Aux termes de leurs dernières écritures, les appelants soutiennent que le point de départ du délai de prescription de l'action fondée sur le défaut de conformité 'est la date du contrat de vente et non pas la découverte de la non-conformité'. Au surplus s'agissant de l'argumentaire développé par le premier juge, indiquant que la prescription la plus courte ne pourrait être invoquée par les non-professionnels, ils indiquent qu''on imagine mal la Cour de cassation admettre qu'une action en garantie pour non-conformité contre un professionnel serait enfermée dans un délai plus court (5 ans à compter de la vente) que la même action contre un vendeur non professionnel (5 ans à compter de la découverte de la non-conformité)'. Dans ces conditions, ils concluent à l'infirmation de la décision de première instance et à la déclaration d'irrecevabilité des demandes fondées sur la non-conformité dès lors que la vente est intervenue au mois de novembre 2015 et que l'assignation litigieuse leur a été délivrée au cours du mois de mars 2021.
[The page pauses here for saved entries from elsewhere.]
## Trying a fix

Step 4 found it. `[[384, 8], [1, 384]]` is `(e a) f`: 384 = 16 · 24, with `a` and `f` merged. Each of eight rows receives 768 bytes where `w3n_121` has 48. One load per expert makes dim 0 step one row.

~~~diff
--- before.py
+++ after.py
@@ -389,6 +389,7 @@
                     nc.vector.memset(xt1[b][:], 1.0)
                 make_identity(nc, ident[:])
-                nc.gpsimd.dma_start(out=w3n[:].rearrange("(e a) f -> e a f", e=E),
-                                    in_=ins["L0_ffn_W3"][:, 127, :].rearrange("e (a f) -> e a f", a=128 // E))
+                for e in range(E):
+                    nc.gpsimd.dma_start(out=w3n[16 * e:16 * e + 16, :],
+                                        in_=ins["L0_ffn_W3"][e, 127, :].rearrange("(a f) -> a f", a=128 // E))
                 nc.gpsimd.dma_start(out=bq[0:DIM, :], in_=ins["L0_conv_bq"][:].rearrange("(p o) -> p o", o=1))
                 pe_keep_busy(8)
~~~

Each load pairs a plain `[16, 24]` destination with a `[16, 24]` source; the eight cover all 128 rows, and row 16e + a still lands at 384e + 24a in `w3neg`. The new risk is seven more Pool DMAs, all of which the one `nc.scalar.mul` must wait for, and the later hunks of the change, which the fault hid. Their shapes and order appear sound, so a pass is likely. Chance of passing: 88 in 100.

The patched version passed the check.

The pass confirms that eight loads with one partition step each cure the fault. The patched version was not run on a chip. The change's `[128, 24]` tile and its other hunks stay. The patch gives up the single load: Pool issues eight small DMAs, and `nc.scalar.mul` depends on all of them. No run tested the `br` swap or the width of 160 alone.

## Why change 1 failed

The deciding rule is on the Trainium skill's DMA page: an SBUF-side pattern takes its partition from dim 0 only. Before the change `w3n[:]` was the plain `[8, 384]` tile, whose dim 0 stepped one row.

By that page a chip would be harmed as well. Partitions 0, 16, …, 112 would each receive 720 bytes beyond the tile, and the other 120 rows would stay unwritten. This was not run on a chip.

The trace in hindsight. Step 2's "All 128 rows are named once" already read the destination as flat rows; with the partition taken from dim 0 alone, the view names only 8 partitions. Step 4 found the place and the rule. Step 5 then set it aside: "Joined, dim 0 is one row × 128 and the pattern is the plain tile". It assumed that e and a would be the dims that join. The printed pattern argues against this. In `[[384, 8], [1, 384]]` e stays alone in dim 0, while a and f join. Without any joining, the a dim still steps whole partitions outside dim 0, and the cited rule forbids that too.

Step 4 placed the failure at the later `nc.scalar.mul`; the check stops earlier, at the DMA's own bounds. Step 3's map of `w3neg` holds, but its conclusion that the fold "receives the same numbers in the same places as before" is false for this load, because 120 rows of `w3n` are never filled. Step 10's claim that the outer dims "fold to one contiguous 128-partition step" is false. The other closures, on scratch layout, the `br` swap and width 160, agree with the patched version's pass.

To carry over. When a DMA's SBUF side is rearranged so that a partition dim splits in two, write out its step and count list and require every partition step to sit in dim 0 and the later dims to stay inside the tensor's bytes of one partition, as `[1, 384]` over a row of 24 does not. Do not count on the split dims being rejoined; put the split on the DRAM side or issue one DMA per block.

Aux termes de ses dernières écritures l'intimé rappelle que les données du compteur du véhicule vendu ont été falsifiées antérieurement à son acquisition, cette situation caractérisant un défaut de conformité. Or il souligne que cette difficulté a été révélée par les mesures d'investigations techniques dont il n'a jamais été rendu destinataire, de sorte que ce n'est que par sa propre citation qu'il a découvert que le véhicule était affecté de désordres pouvant le cas échéant être qualifiés de défaut de conformité. Il soutient donc qu'en application de l'article 2224 du Code civil, le délai de prescription de son action à l'encontre de ses propres vendeurs n'a commencé à courir qu'à compter du mois de janvier 2021, de sorte qu'il est recevable à ce titre.
Sur ce :
En l'espèce, il résulte des écritures de l'intimé, non contestées par les appelants, que le premier n'a eu connaissance de la falsification des données du compteur kilométrique du véhicule litigieux qu'à réception de sa propre citation (janvier 2021).
Il en résulte que le délai de prescription quinquennal, en application des dispositions ci-dessus reprises, a commencé à courir à compter de cette date, de sorte qu'en agissant au mois de mars 2021 contre ses propres vendeurs, l'intimé ne peut être considéré comme prescrit.
Dans ces conditions, la décision de première instance doit être confirmée à ce titre.
Sur les demandes accessoires
Les appelants qui succombent doivent être condamnés aux dépens d'appel.
Enfin l'équité commande de les condamner au paiement à l'intimé de la somme de 1.000 euros au titre des frais irrépétibles d'appel et les dispositions de la décision de première instance à ce titre doivent être confirmées.
PAR CES MOTIFS
La cour,
CONFIRME, dans les limites de sa saisine, l'ordonnance du juge de la mise en état du tribunal judiciaire d'Angers du 10 janvier 2022 ;
Y ajoutant :
CONDAMNE in solidum M. [J] [H] et Mme [N] [M] épouse [H] au paiement à M. [S] [I] de la somme de 1.000 euros par application des dispositions de l'article 700 du Code de procédure civile ;
CONDAMNE in solidum M. [J] [H] et Mme [N] [M] épouse [H] aux dépens d'appel.